The list of dietary magnesium sources shows that although it might be possible for a person to obtain optimum, or at least minimum, amounts of magnesium from the diet, doing so on a daily basis would take very careful planning.  When processed food is part of the diet, it becomes even more unlikely for the general public to consume enough magnesium through dietary sources alone on a daily basis.
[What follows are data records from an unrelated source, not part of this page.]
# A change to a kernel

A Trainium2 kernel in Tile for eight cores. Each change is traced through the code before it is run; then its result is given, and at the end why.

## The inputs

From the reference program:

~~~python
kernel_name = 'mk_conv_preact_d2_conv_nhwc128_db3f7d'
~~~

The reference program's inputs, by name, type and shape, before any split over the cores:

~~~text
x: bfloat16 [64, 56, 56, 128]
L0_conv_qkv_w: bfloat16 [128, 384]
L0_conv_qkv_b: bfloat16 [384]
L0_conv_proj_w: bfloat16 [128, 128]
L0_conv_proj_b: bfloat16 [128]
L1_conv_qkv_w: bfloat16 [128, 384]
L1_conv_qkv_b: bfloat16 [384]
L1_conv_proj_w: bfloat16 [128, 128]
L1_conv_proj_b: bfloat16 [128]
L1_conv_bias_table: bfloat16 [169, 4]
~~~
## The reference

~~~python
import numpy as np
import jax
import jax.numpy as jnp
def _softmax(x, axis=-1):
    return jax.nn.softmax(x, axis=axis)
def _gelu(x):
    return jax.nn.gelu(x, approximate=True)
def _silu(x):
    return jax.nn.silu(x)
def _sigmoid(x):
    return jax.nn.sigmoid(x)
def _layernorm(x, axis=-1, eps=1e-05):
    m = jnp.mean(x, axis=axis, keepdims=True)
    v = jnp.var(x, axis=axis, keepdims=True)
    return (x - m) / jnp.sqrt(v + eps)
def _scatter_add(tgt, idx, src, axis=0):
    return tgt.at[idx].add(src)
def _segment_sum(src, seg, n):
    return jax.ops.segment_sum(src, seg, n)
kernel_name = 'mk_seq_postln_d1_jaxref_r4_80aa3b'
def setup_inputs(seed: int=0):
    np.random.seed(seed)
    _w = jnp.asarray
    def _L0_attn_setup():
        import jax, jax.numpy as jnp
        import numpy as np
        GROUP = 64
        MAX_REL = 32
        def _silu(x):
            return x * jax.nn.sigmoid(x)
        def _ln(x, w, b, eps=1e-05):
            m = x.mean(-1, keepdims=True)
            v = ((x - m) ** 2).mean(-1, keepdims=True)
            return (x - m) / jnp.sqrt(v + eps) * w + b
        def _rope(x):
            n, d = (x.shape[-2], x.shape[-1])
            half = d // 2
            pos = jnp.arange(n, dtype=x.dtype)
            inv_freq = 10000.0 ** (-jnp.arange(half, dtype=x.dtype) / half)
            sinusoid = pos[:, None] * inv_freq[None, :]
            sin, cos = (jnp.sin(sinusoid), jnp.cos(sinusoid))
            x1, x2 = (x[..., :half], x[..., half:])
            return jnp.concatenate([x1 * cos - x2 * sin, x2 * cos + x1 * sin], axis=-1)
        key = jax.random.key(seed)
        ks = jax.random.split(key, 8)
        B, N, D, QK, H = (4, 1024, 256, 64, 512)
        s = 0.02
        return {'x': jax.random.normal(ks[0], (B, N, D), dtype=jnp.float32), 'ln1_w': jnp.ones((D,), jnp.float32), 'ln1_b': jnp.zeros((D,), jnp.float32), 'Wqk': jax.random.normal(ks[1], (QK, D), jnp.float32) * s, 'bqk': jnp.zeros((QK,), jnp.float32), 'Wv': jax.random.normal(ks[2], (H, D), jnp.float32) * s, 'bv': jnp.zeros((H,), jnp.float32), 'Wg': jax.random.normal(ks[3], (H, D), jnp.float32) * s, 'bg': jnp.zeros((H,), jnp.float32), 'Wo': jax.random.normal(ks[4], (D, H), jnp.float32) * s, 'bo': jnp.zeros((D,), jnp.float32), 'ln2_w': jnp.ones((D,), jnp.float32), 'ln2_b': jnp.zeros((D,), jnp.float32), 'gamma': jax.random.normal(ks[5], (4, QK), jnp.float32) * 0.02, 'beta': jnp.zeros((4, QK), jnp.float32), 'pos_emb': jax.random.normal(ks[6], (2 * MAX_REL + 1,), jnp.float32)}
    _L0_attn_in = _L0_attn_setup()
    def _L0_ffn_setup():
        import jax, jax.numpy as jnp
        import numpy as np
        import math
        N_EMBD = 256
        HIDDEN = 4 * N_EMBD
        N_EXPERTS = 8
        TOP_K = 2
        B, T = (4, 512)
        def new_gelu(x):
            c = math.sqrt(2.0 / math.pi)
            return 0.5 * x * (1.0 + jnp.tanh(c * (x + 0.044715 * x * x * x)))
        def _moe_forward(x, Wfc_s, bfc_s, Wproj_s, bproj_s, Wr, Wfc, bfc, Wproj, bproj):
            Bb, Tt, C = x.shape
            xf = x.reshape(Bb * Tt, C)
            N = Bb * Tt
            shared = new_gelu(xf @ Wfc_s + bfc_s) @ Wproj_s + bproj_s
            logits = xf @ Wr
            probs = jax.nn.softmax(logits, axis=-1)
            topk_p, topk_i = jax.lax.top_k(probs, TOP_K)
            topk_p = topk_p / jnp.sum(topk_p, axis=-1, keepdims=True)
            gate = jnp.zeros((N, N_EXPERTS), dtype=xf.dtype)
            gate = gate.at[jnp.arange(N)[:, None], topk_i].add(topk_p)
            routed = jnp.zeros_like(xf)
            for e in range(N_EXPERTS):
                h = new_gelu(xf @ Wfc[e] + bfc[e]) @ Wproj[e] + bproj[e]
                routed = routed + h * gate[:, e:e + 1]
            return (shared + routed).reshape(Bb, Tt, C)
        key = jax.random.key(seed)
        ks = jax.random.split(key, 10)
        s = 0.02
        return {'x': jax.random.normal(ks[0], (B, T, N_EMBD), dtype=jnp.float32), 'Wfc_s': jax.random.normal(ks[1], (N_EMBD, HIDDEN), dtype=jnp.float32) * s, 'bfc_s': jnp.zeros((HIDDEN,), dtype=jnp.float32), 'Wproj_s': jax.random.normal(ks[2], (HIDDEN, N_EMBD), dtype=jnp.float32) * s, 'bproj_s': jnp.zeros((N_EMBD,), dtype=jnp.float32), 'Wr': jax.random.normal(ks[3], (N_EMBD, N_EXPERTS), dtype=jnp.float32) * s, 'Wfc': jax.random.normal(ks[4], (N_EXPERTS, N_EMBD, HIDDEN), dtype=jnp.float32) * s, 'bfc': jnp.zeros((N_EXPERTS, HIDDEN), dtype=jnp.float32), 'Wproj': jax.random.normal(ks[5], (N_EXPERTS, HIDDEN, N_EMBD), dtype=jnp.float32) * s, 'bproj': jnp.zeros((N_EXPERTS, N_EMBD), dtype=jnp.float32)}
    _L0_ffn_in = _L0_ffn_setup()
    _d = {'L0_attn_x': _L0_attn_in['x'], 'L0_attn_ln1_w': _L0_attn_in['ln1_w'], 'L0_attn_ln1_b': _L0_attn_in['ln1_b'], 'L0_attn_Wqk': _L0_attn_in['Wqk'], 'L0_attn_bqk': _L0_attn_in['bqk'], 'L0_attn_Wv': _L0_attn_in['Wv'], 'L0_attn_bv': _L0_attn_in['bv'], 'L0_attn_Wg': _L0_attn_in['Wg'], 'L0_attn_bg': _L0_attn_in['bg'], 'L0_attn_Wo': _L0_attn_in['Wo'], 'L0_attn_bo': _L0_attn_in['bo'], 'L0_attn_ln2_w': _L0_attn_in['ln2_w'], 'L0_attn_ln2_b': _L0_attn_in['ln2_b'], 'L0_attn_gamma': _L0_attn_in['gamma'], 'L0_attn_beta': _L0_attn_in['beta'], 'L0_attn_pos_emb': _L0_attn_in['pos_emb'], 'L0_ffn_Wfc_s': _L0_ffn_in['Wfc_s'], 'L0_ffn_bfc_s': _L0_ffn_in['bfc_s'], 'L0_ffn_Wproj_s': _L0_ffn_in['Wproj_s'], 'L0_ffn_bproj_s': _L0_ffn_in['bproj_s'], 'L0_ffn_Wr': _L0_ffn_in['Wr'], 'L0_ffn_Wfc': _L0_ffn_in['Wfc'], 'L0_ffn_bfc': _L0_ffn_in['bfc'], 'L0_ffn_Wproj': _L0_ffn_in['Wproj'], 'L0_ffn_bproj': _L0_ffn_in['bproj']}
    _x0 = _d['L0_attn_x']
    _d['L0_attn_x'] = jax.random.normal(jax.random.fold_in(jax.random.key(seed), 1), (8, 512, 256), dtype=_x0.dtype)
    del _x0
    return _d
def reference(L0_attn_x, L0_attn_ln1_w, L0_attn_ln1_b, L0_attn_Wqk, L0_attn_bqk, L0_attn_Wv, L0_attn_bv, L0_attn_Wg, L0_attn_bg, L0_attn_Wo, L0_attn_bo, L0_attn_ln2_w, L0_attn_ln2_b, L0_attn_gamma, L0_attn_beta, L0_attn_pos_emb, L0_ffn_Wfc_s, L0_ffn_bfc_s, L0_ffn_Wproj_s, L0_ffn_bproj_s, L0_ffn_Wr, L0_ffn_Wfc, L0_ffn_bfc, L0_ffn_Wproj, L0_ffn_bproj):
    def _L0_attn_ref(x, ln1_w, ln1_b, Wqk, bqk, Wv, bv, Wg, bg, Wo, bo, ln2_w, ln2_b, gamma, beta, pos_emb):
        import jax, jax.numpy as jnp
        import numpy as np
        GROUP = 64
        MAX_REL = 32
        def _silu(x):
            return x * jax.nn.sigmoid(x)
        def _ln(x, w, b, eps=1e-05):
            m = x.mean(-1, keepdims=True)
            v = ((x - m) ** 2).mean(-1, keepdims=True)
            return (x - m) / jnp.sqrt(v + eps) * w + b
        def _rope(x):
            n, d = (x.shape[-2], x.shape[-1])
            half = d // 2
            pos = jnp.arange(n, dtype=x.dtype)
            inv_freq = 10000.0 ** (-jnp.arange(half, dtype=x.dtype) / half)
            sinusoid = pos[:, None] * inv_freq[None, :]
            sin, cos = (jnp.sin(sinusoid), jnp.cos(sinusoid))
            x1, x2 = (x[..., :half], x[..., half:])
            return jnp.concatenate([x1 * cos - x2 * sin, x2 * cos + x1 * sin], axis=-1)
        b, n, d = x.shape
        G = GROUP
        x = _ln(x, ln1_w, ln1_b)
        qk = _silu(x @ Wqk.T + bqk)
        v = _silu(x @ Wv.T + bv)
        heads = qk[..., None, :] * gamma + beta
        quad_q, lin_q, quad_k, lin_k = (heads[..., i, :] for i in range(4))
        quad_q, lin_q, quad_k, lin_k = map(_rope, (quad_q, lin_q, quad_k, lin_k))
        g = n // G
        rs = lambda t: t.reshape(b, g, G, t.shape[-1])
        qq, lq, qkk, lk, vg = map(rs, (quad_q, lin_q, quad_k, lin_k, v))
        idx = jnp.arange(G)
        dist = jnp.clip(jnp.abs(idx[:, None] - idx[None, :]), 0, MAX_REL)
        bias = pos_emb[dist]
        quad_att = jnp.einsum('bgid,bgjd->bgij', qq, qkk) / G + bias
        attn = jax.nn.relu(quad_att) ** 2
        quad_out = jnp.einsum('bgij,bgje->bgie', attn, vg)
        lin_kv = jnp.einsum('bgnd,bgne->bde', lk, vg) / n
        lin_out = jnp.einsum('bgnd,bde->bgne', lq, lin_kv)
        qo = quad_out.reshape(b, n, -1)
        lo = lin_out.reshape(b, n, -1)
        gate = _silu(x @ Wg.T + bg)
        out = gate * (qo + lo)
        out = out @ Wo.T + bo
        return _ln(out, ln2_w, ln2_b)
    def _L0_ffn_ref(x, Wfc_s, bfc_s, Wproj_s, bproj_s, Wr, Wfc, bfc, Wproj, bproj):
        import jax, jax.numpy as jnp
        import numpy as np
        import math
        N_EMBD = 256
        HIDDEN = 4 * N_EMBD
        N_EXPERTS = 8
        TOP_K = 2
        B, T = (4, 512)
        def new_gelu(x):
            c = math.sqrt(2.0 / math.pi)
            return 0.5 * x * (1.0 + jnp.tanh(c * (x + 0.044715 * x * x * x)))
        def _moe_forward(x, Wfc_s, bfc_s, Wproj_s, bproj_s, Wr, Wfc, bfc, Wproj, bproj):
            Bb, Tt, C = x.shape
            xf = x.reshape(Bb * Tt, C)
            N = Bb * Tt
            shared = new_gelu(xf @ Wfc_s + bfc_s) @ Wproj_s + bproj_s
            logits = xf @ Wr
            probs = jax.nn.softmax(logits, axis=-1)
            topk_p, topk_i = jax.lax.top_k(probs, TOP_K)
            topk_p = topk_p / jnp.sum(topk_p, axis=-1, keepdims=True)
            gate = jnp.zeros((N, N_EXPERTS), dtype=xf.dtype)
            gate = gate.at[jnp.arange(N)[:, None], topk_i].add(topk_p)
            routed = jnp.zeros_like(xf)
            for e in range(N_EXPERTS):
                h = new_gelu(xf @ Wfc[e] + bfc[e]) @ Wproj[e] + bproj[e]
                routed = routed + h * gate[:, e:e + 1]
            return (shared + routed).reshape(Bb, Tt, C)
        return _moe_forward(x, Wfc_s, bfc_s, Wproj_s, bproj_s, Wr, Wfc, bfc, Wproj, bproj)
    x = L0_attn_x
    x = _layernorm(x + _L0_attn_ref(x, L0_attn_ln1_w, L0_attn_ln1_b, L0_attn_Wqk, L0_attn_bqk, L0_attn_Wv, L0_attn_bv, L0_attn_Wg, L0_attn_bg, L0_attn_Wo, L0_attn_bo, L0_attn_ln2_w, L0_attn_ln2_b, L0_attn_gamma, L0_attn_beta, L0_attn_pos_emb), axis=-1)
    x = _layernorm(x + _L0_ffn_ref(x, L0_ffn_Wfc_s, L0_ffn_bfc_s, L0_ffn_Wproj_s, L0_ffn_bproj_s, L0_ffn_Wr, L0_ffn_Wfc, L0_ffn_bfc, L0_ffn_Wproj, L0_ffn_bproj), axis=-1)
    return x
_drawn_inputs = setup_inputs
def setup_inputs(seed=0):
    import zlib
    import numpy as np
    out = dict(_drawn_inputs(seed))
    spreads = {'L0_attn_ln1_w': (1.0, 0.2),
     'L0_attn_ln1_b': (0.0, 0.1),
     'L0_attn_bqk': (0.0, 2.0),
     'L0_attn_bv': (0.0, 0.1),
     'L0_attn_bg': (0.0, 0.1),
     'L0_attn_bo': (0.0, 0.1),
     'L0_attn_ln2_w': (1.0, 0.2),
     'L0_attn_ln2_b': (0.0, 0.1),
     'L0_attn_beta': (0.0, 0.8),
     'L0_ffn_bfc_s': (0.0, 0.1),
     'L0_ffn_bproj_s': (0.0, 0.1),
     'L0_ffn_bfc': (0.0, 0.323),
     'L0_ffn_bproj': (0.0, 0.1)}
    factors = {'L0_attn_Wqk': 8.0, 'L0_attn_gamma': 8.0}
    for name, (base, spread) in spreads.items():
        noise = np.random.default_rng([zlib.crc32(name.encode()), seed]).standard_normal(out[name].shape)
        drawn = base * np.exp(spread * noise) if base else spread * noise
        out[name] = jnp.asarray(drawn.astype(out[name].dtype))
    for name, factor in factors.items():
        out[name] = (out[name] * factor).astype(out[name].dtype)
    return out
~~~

Only supplementation is likely to make up for such a widespread magnesium deficiency for most people. Since the same problems with soil depletion and diet cause deficiencies in many other vital minerals, it would be a good idea to supplement magnesium and to also supplement with a wide range of other minerals. The very best mineral supplements are those derived from whole food and plant sources because they are more readily absorbed than mined rock minerals.  Taking a tablespoon of molasses daily is an excellent choice for supplementing magnesium as well as many other minerals.

If you want to take a pill instead, it is believed that the best forms of supplemental magnesium are the ones chelated to an amino acid (magnesium glycinate, magnesium taurate) or a Krebs cycle intermediate (magnesium malate, magnesium citrate, magnesium fumarate).  The only side effect of too much magnesium is loose stool. Reducing the dosage or dividing daily doses into smaller amounts resolves the problem.

Blood tests for magnesium are notoriously inaccurate since only about 1 percent of the total body magnesium pool exists outside of living cells. Thus, blood serum levels are inaccurate and your doctor can’t easily tell by a blood test if your magnesium levels are low.

For optimum health, magnesium and calcium intake needs to be at about a 1 to 2 ratio. So, if you supplement with 500 mg of magnesium, you should supplement with 1000 mg of calcium (or less if you get plenty of dietary calcium and little dietary magnesium).